Astana si può dire che sia la base della Bri come dimostrato dall’imponente visita del presidente cinese Xi Jinping ad Astana nel settembre 2013, evidenziando il ruolo fondamentale del paese come trampolino di lancio della Cina verso il vecchio continente.
KHORGOS
Più in generale il fulcro di questa attività si trova nel porto asciutto di Khorgos, realizzato nel 2004 grazie a 6 miliardi di dollari frutto della cooperazione fra i due paesi. Dieci anni dopo è nata l’infrastruttura che oggi non è solo un centro di commercio transfrontaliero ma un moderno dry port multimodale. Al contempo riesce ad effettuare trasbordo rapido e riconsolidamento per containers su treni. La proprietà è cinese e kazaka in virtù di un accordo del 2017: la compagnia ferroviaria nazionale kazaka Ktz ha ceduto il 49% del terminal alle cinesi Cosco (che già ha il Pireo in Grecia) e Jiangsu Lianyungang Port Co., ma a gestire il tutto c’è kazaka Ktze-Khorgos Gateway Llp e Dp World con sede a Dubai (una contingenza sui generis in Europa, mentre in Italia i porti sono generalmente gestiti da enti pubblici).
Il Kazakistan ha la dodicesima riserva petrolifera più grande del mondo ed è vitale per la diversificazione cinese del proprio fabbisogno energetico, riducendo la sua dipendenza dalle petroliere che viaggiano attraverso lo Stretto di Malacca.
IN CARROZZA
L’ultimo progetto in ordine di tempo è targato Dy Container, che ha strutturato un treno tra Azerbaigian e Cina, passando per il Kazakistan, che aumenterà esponenzialmente i volumi cinesi attraverso il Mar Caspio e da lì verso la Georgia e la Turchia.
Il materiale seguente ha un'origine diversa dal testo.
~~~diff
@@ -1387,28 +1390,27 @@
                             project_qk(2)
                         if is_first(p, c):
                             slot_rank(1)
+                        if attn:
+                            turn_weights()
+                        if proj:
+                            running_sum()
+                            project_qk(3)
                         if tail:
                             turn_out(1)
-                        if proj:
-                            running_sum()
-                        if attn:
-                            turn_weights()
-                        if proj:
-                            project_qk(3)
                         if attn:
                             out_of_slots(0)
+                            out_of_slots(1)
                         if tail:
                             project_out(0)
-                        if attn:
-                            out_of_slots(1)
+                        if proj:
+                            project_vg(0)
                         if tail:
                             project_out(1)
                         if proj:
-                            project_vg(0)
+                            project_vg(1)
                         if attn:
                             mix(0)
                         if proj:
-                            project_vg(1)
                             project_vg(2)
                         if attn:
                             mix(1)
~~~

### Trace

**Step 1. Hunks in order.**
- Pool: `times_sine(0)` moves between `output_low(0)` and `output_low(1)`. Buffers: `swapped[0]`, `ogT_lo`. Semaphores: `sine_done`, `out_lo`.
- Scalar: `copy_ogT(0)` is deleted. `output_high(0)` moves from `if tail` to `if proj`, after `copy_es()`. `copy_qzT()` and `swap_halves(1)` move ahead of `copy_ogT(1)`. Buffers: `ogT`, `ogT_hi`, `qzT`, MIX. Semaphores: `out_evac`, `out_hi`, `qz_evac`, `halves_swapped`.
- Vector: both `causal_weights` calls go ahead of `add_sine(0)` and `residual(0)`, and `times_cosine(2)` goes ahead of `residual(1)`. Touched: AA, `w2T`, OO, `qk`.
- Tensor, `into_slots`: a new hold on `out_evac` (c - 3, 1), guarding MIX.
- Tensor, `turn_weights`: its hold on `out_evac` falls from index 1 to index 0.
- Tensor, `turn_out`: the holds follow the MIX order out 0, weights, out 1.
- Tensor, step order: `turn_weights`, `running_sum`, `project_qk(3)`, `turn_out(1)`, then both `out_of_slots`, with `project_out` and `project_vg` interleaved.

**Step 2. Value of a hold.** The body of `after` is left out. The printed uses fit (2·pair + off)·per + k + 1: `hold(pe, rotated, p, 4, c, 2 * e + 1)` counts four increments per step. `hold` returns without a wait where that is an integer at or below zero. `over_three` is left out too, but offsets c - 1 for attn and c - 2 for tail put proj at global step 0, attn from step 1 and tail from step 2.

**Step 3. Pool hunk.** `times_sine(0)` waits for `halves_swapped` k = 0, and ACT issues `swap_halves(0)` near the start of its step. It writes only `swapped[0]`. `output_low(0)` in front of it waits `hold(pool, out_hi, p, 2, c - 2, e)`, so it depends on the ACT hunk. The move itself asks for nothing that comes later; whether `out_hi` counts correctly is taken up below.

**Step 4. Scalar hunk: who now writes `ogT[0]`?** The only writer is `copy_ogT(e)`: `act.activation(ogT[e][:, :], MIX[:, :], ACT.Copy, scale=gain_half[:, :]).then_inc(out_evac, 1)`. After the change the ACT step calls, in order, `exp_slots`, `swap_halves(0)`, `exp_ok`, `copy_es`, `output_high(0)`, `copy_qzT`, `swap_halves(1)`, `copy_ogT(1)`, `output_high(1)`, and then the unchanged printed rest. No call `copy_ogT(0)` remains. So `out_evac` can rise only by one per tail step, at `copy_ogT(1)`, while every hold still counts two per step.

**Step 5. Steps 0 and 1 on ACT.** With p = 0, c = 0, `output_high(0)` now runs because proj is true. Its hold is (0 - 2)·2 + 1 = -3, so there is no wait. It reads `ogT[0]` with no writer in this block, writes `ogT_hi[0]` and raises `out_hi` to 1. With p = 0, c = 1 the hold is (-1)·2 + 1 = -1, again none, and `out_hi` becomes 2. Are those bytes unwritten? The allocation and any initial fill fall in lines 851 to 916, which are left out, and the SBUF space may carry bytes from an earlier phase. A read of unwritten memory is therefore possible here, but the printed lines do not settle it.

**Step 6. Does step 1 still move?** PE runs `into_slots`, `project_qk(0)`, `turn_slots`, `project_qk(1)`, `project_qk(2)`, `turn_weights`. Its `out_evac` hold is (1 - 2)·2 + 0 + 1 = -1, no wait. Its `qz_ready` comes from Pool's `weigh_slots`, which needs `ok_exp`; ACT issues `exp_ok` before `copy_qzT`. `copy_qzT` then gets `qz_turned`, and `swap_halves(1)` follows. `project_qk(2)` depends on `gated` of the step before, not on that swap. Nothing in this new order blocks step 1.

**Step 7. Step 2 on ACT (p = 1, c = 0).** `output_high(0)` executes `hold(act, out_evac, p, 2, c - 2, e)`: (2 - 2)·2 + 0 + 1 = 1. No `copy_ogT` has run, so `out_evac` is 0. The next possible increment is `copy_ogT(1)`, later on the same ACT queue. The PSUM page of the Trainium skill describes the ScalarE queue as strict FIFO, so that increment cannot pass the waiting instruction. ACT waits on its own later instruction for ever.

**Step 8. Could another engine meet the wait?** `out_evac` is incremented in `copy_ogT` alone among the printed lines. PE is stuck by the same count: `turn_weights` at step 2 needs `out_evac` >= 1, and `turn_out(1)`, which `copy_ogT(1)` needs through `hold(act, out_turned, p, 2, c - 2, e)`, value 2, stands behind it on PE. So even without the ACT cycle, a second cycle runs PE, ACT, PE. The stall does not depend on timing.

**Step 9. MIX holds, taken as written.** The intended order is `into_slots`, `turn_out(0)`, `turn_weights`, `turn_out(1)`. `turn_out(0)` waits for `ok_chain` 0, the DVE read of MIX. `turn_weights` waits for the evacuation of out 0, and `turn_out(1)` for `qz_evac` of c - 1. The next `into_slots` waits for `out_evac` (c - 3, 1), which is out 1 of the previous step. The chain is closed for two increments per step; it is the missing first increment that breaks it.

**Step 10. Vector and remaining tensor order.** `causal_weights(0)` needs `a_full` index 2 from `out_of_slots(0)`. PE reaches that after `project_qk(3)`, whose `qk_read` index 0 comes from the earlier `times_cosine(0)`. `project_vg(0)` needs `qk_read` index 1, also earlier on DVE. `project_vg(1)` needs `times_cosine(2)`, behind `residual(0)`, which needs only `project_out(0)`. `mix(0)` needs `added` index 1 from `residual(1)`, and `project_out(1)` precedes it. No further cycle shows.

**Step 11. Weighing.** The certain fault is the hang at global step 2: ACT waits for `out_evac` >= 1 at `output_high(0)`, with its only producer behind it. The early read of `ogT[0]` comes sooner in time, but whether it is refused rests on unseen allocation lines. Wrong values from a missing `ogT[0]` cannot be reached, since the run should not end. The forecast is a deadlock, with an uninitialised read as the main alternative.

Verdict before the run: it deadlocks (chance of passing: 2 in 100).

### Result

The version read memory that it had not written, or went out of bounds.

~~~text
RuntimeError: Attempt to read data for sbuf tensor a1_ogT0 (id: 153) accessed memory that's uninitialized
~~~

Il porto di Aktau (Kazakistan) è il nodo strategico per raggiungere Baku.
Astana e Pechino hanno deciso in passato di emettere divieti di circolazione dei tir per alleviare la congestione del traffico ferroviario merci. La compagnia nazionale di trasporto merci del Kazakistan e la ferrovia di Urumqi hanno raggiunto un accordo secondo cui 18 treni potevano transitare liberamente ogni giorno al porto di Alashankou.
Non sono mancate le criticità sul punto, perché i commercianti kazaki hanno chiesto al loro governo di bloccare il passaggio dei treni merci cinesi verso l’Europa fino a quando Pechino non risolverà un collo di bottiglia sul confine kazako-cinese che ha lasciato migliaia di vagoni bloccati. In sostanza i kazaki temono che il governo favorisca un po’ troppo i flussi della Bri.